Eight Bays believe in using ETFs as core investment instruments for investors wishing to hold a balanced equity portfolio across sound companies and industries with good long term growth prospects. However, structuring a portfolio of ETFs has pitfalls that should be flagged. Here are three potential issues faced by the portfolio manager.
1. Beware of increasing sector and stock concentration risk.
Quite often the same stock can be found in different ETFs, therefore buying another ETF with those same stocks can increase stock and sector bias, thus negating diversification benefits. Tesla, for example is held by 244 US listed ETFs ranging from broad index based ETFs such as SPY (S&P500) to BITQ (Bitwise Crypto Innovators ETF). When considering sector exposures – adding a sector or industry ETF to a broad index ETF will result in excess sector concentration risk. For example, if your core ETF holding was the STW (ASX S&P 200 ETF), adding a financial sector ETF such as the MVB (VanEck Vectors Australian Bank ETF) will drive up sector bias/risk of the portfolio as you are doubling up your position in Aussie banks. The only way to avoid stock duplication and sector concentration risk is to conduct a full look-through analysis of all stocks held in the portfolio. To make matters even more complex, the composition of stocks within an ETF change as do individual stock weights, so it is necessary to monitor ETF constituents at least quarterly. Rebalancing of ETFs can also occur and understanding the ETF rules should be part of the investing process.
It is worth pointing out that a well-constructed portfolio of ETFs has significant advantages over a portfolio of managed funds in terms of eliminating sector and stock concentration. Typically, there is little transparency through to stock holdings in a Managed Fund. The investor often only sees the top 10 holdings of the fund and rarely do you see the active weights of the strategy. Rarely are portfolios of Managed Funds are constructed on the basis of a bottom up analysis to all securities held by each of the Managed Funds. An investor that holds three managed funds benchmarked to the ASX200 could unwittingly be exposed to excess sector or stock specific risk if the managers of the Funds are all overweight the same sector or stock. For example, if all three managers held large active positions in say BHP, your underlying exposure to BHP is excessive. ETFs offer full transparency to the underlying portfolio holdings which enables the investor the opportunity for avoid this portfolio construction risk
2. Be mindful of correlations across ETFs.

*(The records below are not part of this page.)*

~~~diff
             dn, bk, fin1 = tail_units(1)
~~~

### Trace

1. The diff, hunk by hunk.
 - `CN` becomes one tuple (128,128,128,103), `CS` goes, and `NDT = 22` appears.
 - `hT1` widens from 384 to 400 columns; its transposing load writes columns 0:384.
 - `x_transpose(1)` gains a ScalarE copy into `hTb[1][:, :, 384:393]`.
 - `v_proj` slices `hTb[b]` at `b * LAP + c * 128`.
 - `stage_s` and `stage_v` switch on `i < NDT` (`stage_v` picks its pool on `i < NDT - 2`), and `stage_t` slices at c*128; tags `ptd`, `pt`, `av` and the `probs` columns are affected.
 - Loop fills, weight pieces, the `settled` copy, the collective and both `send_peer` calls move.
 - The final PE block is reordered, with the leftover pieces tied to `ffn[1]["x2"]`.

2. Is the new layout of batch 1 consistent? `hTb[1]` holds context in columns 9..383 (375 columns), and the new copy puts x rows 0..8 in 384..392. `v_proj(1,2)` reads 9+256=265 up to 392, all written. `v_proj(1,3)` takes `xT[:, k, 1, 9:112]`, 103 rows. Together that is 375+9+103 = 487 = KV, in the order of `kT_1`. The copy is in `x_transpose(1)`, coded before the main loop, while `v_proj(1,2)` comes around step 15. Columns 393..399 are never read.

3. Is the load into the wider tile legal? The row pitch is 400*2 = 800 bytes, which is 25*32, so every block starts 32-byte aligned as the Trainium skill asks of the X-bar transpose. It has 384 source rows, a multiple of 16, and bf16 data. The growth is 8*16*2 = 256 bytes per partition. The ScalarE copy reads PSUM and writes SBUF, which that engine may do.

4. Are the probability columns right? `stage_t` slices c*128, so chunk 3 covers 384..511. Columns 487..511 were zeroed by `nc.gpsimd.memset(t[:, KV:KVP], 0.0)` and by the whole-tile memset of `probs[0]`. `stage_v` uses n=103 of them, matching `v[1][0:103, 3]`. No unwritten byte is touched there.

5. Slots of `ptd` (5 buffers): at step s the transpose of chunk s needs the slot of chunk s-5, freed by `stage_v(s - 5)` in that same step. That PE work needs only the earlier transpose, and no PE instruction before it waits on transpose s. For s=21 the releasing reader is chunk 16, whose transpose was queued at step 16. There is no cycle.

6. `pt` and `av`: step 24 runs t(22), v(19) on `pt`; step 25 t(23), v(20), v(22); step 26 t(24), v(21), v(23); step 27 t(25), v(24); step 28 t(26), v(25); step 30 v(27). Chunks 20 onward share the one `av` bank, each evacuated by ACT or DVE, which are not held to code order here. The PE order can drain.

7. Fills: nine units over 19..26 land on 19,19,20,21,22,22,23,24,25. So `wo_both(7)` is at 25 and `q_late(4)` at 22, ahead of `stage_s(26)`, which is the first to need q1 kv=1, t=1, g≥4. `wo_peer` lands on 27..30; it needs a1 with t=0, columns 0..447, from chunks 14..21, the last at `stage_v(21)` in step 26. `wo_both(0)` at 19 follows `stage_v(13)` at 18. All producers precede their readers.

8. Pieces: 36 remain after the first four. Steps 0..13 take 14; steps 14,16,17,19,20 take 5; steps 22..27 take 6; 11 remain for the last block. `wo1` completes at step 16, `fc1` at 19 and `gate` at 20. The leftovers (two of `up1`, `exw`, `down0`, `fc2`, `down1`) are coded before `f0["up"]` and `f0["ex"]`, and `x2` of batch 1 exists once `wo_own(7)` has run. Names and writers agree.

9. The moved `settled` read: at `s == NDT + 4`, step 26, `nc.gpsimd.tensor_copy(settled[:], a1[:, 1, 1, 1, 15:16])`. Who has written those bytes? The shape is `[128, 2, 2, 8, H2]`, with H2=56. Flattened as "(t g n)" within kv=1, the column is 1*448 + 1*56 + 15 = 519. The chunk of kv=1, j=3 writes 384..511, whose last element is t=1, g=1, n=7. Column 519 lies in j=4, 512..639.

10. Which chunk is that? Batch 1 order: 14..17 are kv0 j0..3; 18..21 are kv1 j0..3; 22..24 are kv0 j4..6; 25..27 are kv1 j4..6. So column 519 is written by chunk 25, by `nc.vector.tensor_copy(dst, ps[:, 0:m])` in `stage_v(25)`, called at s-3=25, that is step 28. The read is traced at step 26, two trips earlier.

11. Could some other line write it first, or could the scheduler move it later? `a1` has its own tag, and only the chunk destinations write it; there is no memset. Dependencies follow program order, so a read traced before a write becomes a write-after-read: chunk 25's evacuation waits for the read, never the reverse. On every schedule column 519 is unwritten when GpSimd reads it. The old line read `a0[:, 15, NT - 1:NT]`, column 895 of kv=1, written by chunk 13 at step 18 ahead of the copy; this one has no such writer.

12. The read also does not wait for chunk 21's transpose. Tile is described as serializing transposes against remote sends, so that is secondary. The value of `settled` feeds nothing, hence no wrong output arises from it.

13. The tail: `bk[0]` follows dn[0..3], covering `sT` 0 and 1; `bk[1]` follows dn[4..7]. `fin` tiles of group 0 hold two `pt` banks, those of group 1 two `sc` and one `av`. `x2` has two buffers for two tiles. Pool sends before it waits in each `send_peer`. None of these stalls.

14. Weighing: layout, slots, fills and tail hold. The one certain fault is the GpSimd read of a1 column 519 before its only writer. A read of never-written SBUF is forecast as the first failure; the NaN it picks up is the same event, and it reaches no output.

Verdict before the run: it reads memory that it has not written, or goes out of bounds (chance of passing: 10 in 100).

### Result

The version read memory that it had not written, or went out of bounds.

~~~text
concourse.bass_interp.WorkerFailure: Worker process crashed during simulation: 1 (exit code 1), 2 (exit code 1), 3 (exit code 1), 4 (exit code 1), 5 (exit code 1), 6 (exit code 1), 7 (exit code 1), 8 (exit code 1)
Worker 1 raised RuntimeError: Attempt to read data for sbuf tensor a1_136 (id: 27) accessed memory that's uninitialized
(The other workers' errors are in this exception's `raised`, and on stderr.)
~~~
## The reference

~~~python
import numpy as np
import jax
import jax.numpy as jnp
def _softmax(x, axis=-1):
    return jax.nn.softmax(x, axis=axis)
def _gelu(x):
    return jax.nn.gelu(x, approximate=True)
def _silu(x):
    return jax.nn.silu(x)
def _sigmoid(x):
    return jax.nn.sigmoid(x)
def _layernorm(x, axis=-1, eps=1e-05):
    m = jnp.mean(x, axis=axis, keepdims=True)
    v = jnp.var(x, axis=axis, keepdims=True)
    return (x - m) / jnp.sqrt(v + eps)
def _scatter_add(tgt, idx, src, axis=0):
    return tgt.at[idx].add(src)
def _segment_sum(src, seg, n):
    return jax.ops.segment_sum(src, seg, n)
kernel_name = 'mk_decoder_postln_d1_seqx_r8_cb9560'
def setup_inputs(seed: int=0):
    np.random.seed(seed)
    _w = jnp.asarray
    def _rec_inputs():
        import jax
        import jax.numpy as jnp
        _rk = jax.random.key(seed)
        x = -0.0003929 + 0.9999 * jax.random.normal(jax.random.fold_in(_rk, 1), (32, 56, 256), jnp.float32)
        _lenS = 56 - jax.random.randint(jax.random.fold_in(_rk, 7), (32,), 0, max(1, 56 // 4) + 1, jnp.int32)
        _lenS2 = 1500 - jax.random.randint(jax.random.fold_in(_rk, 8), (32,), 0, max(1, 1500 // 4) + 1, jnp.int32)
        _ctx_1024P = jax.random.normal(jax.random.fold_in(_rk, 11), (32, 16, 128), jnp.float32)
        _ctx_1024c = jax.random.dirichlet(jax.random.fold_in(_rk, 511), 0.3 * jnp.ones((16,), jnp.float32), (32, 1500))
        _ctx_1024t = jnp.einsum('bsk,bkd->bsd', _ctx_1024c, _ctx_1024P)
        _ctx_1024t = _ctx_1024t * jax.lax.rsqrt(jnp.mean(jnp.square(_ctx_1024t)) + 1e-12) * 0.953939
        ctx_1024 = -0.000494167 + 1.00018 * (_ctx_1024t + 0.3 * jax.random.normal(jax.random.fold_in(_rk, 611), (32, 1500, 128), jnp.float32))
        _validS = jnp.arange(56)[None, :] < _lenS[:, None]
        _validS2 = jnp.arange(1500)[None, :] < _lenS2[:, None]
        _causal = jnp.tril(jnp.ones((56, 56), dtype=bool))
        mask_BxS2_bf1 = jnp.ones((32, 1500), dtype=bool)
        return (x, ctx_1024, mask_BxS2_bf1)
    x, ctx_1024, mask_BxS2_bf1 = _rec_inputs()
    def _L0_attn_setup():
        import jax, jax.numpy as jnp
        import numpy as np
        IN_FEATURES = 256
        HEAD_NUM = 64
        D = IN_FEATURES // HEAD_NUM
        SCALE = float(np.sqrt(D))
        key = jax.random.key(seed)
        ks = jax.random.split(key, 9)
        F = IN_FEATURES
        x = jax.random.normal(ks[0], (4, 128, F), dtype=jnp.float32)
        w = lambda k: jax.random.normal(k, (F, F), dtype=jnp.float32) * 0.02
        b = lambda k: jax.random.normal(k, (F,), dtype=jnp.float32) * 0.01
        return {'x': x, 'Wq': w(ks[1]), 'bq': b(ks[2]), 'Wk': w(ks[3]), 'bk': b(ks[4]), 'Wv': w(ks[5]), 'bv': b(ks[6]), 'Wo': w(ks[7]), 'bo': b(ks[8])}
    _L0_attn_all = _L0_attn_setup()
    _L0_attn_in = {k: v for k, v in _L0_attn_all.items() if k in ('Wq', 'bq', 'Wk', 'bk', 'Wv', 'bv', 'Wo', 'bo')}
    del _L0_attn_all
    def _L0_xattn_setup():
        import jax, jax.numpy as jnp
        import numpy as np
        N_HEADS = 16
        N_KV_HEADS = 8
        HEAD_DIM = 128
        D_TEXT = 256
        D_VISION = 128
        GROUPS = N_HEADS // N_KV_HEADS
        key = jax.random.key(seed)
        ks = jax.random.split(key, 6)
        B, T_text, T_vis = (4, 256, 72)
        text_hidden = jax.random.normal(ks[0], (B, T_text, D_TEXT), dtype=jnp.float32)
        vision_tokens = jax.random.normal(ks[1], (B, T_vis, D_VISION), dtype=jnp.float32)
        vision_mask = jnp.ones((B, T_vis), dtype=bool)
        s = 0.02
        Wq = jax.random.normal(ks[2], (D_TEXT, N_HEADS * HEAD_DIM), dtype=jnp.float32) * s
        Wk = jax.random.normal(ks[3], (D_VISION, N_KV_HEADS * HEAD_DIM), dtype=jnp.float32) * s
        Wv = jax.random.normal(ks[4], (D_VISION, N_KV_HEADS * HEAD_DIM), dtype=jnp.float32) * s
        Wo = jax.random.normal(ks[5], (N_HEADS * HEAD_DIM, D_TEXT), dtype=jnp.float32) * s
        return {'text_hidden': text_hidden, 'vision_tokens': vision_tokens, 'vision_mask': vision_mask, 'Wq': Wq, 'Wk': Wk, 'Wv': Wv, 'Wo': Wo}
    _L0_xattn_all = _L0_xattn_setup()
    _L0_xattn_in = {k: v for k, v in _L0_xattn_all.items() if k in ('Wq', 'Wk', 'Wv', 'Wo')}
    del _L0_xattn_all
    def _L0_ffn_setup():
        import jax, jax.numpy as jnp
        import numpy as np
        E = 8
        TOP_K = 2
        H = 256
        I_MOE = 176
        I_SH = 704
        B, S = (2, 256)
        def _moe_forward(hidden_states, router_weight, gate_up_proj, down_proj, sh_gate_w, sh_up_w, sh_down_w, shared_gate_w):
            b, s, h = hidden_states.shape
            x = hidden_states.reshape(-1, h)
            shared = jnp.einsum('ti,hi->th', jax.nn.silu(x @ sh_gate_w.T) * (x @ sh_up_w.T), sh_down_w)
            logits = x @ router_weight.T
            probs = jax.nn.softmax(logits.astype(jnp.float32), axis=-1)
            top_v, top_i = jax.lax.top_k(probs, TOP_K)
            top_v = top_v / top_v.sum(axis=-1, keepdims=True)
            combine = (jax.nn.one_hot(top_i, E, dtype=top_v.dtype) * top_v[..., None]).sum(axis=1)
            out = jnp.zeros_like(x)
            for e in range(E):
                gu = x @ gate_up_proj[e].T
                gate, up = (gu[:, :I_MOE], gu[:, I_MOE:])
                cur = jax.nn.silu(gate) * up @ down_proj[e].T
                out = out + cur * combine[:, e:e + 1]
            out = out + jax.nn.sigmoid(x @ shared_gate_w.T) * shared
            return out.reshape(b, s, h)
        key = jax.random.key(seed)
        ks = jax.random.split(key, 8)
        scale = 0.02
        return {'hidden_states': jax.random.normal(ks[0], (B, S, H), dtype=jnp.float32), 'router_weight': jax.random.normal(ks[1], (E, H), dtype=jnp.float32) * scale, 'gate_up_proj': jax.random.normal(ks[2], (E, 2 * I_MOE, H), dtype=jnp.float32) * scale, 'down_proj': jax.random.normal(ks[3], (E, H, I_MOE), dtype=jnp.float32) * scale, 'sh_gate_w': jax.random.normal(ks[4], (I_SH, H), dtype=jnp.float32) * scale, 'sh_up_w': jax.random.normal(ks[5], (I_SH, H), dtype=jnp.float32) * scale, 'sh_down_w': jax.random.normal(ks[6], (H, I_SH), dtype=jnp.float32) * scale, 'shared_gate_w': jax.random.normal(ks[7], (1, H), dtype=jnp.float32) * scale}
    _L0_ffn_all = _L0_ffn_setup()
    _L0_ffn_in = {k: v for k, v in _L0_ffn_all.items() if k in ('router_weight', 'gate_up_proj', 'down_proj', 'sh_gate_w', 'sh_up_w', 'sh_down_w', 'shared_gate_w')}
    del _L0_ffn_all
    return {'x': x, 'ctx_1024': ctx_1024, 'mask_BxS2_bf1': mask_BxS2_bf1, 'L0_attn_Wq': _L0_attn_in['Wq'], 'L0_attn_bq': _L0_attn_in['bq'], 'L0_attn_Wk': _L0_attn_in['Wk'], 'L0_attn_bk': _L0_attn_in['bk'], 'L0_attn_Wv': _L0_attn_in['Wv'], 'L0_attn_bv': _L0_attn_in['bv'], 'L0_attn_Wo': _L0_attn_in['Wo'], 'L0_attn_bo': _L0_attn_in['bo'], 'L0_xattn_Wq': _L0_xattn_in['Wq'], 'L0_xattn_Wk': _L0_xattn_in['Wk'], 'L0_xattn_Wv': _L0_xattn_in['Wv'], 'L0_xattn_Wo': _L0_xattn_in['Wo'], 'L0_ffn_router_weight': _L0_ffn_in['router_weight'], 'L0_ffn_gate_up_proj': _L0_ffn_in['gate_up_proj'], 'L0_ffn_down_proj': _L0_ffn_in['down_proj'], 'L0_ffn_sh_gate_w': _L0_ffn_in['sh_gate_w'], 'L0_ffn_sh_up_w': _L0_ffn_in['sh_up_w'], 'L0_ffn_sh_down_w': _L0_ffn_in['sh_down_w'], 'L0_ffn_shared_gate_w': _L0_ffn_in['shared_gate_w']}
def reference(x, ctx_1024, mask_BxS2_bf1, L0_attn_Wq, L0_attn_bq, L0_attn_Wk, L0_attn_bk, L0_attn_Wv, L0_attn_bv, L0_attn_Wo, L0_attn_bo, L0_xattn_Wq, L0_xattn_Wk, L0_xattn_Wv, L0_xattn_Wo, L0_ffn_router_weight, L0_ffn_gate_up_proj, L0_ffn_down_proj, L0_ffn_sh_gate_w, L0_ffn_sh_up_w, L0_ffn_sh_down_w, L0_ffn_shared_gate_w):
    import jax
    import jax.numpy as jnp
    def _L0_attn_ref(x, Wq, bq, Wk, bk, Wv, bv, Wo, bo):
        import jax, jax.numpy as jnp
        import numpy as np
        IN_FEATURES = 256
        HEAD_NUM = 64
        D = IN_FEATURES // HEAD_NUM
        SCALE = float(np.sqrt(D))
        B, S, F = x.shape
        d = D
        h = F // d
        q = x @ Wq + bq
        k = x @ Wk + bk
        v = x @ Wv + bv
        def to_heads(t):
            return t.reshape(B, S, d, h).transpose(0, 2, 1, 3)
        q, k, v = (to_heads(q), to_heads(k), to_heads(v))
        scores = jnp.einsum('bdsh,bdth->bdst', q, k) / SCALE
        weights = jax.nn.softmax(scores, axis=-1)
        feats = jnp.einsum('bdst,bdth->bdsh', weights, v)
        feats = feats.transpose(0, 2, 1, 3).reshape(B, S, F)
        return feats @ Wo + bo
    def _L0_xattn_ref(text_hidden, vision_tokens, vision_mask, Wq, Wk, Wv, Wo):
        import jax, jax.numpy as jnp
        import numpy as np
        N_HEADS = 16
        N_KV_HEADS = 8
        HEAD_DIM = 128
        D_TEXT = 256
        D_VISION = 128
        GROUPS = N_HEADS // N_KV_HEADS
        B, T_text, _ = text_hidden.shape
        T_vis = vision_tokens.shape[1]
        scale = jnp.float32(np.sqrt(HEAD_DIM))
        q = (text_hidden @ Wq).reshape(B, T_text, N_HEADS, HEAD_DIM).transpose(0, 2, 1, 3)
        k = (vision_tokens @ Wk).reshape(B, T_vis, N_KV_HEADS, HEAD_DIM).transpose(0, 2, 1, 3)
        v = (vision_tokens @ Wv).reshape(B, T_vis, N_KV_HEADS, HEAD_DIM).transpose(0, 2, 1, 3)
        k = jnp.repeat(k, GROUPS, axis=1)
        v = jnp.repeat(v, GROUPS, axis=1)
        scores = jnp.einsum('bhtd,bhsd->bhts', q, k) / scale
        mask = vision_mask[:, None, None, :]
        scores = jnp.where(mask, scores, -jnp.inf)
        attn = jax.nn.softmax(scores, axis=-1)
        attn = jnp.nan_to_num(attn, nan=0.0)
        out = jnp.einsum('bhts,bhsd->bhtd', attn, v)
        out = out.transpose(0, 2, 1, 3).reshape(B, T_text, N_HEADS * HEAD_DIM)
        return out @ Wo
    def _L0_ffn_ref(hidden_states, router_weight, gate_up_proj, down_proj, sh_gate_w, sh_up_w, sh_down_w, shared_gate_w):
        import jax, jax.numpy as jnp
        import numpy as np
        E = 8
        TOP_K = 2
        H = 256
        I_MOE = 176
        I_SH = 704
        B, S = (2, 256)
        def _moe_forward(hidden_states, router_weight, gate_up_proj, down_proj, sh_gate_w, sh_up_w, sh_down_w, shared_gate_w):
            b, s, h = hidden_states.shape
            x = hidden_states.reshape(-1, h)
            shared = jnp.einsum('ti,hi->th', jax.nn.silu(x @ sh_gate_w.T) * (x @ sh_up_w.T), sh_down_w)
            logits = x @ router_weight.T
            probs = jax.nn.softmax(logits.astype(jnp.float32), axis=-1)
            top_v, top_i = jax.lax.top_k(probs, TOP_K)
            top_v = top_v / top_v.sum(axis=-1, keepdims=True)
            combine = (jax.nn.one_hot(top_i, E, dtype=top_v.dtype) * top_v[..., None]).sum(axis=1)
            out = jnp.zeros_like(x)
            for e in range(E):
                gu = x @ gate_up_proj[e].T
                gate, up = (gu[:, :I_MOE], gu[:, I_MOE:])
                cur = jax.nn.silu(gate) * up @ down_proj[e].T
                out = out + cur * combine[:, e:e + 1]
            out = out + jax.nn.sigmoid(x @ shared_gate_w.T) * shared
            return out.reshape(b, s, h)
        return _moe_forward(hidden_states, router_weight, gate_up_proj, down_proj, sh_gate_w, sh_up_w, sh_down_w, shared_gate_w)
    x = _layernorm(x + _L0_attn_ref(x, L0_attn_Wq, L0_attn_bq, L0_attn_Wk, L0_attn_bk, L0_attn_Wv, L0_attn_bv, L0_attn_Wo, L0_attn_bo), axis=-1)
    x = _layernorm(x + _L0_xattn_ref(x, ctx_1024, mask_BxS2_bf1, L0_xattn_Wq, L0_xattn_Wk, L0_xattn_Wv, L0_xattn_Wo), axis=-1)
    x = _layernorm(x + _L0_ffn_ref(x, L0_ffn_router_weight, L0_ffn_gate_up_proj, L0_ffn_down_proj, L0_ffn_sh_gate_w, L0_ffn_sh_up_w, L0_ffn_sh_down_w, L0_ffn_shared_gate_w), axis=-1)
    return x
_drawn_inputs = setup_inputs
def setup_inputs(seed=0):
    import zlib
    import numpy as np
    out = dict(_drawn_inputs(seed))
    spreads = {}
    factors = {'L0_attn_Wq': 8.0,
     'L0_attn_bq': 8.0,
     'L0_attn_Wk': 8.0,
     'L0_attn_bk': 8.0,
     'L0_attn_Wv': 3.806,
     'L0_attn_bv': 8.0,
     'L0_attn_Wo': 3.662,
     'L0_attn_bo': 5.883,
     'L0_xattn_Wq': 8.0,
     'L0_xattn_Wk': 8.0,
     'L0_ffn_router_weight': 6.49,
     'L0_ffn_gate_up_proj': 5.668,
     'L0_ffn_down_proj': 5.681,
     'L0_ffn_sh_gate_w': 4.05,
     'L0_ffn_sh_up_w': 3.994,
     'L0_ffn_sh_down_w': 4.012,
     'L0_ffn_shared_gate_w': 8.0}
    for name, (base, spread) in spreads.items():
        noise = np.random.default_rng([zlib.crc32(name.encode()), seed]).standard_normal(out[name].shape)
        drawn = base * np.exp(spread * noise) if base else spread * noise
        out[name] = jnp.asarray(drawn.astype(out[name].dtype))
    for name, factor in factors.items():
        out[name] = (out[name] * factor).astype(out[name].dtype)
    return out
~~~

Some ETFs are highly correlated, so adding an ETF in a similar sector doesn’t necessarily lead to better portfolio performance and can diminish diversification benefits. For example, VGT (Vanguard Technology ETF) and QQQ (Invesco Nasdaq ETF) rolling correlation is 0.982. Whilst the FINX (Global X Fintech ETF) has a 0.90 correlation to the VGT. Thus, owning all three of these ETFs potentially adds little to performance or may deliver little in the way of diversification benefits. Observing correlations across your portfolio is an essential discipline of portfolio management. When considering buying an additional security (ETF or stock) one should ask; does this new position a) enhance the overall fund’s performance or b) provide a diversification benefit (ie lower risk) or c) deliver a similar return to a security I already own?
3. Additional EFTs can lead to higher portfolio costs both directly and indirectly.
Diversification is a good thing and portfolios of ETFs can deliver outperformance relative to broad indices, however achieving this must be done efficiently. A lot of thematic ETFs are very expensive relative to a broad index ETFs such as IVV (0.03%). Many thematic and country ETFs have expense ratios exceeding 0.5%. In addition, some of these funds are less liquid and often incur greater spreads (ie buy/sell range) and often the ETF will trade at a discount to net assets under volatile market conditions. LIT (Global X Lithium & Battery Tech ETF) has an expense ratio of 0.75%, its average buy/sell spread 0.05% and it has traded at a 3.5% discount to NAV. That compares to IVV with an expense ratio of 0.03%, an average spread 0% and maximum traded discount to NAV of -0.10%. Calculating the total expense ratio of a portfolio of ETFs is another essential discipline in structuring ETF portfolios. Whilst holding a portfolio of ETFs can increase the total cost of the portfolio, typically the total cost of ownership is lower than holding a portfolio of actively Managed Funds. Actively Managed Funds have higher expense ratios – typically 1% and often charge performance fees. In addition, Managed Funds also incur a buy/sell spread around the fund NAV (typically ~0.3%) when units are bought and sold. Calculating the total expense ratio of a portfolio of ETFs is another essential discipline in structuring ETF portfolios and for that matter any Fund of Funds (FOF) strategy.